BEGIN

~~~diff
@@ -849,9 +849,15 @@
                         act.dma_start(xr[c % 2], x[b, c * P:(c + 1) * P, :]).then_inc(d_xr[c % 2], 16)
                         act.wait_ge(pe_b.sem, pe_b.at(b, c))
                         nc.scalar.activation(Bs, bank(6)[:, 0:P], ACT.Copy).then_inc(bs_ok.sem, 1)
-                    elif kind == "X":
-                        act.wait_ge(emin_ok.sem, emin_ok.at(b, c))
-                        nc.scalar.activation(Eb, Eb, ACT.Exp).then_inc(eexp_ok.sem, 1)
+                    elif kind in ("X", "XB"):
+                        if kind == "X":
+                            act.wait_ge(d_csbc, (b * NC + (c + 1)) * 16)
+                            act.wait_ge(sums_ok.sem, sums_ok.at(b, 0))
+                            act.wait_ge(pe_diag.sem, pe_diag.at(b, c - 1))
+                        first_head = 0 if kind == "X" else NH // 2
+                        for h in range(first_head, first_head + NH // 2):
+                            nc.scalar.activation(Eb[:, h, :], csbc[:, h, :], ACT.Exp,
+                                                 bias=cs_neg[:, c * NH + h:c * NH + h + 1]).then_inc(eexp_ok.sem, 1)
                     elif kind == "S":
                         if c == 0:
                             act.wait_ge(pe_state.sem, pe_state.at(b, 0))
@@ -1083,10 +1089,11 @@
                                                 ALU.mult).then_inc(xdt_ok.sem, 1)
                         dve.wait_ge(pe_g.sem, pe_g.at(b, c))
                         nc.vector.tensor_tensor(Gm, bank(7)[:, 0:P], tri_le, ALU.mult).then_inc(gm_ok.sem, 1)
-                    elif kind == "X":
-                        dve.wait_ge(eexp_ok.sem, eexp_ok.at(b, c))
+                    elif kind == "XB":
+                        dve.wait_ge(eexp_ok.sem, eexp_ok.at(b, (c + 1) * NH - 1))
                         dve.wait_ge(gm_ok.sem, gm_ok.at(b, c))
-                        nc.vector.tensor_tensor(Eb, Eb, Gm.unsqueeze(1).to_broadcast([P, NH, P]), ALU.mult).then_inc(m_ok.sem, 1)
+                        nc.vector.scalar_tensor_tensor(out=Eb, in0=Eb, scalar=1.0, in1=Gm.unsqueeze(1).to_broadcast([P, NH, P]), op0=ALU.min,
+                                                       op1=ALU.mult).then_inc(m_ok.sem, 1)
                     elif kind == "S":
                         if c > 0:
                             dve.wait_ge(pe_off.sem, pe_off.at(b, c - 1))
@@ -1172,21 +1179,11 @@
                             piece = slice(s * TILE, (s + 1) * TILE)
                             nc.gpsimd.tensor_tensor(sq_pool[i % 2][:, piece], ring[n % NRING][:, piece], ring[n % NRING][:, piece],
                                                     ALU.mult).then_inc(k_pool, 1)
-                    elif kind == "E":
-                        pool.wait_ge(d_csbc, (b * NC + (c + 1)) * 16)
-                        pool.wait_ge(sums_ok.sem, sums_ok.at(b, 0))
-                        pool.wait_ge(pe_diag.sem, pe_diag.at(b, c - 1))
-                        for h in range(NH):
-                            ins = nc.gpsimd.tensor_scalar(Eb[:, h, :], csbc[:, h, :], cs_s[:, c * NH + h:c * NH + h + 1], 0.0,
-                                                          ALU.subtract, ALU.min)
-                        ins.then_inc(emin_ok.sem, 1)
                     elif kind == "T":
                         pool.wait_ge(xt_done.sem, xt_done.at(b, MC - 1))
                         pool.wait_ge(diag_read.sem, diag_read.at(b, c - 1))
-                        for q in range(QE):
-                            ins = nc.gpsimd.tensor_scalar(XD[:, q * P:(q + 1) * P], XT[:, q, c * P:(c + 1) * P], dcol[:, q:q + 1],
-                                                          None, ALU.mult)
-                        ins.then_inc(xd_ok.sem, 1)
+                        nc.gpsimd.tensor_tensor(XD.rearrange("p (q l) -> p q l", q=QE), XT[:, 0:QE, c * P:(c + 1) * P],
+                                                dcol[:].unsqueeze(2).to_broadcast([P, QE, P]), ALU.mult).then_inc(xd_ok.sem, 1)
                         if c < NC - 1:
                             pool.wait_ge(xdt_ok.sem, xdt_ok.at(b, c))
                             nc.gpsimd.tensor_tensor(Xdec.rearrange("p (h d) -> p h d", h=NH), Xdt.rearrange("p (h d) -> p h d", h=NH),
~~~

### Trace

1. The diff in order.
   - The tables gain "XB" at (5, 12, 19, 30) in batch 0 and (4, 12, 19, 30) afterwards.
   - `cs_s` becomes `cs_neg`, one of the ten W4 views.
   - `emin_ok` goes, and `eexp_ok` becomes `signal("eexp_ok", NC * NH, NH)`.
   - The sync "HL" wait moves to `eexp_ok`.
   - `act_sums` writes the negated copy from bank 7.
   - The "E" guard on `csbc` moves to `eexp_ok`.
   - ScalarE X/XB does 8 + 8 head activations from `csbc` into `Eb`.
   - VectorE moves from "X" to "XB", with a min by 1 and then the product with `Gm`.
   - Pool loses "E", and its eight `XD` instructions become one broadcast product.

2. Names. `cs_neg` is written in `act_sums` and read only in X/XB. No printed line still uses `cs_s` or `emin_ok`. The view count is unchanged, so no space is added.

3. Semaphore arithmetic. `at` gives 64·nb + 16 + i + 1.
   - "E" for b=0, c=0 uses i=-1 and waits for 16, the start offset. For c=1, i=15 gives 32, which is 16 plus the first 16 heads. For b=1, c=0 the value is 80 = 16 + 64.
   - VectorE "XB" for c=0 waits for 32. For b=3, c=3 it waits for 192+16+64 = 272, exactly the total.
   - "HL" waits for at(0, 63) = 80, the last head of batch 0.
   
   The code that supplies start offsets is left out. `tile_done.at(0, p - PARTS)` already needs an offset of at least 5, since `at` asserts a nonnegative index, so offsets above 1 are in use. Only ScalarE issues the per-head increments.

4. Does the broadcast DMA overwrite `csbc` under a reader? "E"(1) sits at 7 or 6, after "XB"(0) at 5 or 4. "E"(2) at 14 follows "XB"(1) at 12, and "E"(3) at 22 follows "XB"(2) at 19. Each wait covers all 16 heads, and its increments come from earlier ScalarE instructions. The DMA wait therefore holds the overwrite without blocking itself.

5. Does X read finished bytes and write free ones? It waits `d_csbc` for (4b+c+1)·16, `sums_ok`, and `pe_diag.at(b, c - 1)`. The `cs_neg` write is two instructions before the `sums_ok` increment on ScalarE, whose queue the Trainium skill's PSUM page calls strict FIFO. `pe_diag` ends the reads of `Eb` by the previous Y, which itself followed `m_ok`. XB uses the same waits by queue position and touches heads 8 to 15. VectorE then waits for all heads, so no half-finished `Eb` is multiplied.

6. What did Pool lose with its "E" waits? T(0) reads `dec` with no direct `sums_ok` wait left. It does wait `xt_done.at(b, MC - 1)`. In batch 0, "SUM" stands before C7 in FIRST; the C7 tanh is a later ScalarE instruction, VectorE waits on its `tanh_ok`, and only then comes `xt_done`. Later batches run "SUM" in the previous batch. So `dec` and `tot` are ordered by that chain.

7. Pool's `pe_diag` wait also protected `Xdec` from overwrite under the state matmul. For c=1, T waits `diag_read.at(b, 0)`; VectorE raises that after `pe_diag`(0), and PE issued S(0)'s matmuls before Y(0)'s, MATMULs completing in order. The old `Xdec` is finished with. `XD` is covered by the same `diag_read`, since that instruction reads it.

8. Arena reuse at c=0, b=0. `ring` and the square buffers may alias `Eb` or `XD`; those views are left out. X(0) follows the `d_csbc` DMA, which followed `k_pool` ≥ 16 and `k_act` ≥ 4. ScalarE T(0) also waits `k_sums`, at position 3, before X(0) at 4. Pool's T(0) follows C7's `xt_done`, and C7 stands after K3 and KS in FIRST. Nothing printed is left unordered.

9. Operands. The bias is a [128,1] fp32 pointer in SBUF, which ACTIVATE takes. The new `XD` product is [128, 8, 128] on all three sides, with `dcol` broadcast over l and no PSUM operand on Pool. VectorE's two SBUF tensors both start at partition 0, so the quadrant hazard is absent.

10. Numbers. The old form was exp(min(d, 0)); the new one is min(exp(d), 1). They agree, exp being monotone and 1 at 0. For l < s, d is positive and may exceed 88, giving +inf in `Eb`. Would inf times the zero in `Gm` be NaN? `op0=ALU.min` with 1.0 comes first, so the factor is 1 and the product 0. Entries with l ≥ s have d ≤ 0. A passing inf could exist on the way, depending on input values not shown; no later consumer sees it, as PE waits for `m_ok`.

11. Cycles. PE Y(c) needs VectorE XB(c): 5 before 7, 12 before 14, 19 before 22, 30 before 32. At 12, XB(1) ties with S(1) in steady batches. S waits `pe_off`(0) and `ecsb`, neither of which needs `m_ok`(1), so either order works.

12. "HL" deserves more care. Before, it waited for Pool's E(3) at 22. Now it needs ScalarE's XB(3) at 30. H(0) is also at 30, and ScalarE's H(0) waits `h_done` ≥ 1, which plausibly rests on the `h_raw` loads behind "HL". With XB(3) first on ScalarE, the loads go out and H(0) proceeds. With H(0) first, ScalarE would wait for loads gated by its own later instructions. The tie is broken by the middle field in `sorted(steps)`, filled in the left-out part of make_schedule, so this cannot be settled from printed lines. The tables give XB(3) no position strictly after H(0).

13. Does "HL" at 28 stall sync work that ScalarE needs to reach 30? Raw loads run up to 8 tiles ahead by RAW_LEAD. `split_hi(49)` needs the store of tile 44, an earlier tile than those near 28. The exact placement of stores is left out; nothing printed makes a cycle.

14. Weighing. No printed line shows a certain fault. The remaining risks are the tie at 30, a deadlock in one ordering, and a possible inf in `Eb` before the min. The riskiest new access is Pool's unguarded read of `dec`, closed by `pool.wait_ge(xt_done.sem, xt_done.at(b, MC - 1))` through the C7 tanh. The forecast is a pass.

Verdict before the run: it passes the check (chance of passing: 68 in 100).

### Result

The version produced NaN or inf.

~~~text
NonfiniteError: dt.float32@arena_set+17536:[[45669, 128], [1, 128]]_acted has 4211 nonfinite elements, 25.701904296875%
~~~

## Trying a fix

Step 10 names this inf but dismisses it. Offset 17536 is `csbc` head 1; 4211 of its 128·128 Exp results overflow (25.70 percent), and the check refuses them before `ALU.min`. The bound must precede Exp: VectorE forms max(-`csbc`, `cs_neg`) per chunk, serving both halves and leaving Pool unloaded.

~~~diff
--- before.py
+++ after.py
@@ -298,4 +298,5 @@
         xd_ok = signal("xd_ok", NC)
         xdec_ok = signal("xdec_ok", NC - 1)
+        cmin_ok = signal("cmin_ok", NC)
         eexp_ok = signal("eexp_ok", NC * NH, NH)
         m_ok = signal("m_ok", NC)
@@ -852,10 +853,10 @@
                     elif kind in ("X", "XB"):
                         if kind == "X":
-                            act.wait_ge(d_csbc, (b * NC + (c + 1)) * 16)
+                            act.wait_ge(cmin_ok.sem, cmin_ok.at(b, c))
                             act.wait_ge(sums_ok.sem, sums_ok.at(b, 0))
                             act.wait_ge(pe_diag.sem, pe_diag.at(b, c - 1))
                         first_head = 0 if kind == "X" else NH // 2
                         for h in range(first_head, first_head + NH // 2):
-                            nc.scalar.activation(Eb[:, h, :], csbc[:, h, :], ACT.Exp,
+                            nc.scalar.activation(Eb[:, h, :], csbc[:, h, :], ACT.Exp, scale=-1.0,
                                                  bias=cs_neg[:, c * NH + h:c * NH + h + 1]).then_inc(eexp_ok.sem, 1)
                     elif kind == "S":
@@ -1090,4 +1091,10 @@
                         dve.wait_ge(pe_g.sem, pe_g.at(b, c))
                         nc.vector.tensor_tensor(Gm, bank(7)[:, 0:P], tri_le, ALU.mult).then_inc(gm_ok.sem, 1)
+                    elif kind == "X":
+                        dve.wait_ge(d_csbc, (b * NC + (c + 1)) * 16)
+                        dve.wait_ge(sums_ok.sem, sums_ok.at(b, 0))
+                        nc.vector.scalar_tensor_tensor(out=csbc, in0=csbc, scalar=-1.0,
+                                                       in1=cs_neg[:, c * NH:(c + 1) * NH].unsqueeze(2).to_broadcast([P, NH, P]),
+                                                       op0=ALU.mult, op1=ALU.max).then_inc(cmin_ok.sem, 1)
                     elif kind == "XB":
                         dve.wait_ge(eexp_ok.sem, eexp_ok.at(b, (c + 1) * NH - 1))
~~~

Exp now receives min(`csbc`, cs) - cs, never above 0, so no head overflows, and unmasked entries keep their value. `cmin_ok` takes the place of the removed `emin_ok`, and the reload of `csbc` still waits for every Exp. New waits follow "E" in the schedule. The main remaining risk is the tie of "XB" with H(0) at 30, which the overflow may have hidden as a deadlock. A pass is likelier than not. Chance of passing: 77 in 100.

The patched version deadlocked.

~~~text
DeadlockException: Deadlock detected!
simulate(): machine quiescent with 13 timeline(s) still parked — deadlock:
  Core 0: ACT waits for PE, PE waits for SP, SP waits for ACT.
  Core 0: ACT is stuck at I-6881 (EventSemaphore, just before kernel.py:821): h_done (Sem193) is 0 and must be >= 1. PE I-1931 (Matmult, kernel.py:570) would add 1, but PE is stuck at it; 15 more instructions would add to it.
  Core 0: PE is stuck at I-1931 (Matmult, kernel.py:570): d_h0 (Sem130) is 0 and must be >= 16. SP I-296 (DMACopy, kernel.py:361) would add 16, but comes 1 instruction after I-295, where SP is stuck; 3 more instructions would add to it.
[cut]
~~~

END

Your objective:
Restate word for word the entries above, starting at the line with "- ScalarE X/XB" and ending at the line with "of batch 0.", inclusive, and no others.

Result of the exercise:
   - ScalarE X/XB does 8 + 8 head activations from `csbc` into `Eb`.
   - VectorE moves from "X" to "XB", with a min by 1 and then the product with `Gm`.
   - Pool loses "E", and its eight `XD` instructions become one broadcast product.

2. Names. `cs_neg` is written in `act_sums` and read only in X/XB. No printed line still uses `cs_s` or `emin_ok`. The view count is unchanged, so no space is added.

3. Semaphore arithmetic. `at` gives 64·nb + 16 + i + 1.
   - "E" for b=0, c=0 uses i=-1 and waits for 16, the start offset. For c=1, i=15 gives 32, which is 16 plus the first 16 heads. For b=1, c=0 the value is 80 = 16 + 64.
   - VectorE "XB" for c=0 waits for 32. For b=3, c=3 it waits for 192+16+64 = 272, exactly the total.
   - "HL" waits for at(0, 63) = 80, the last head of batch 0.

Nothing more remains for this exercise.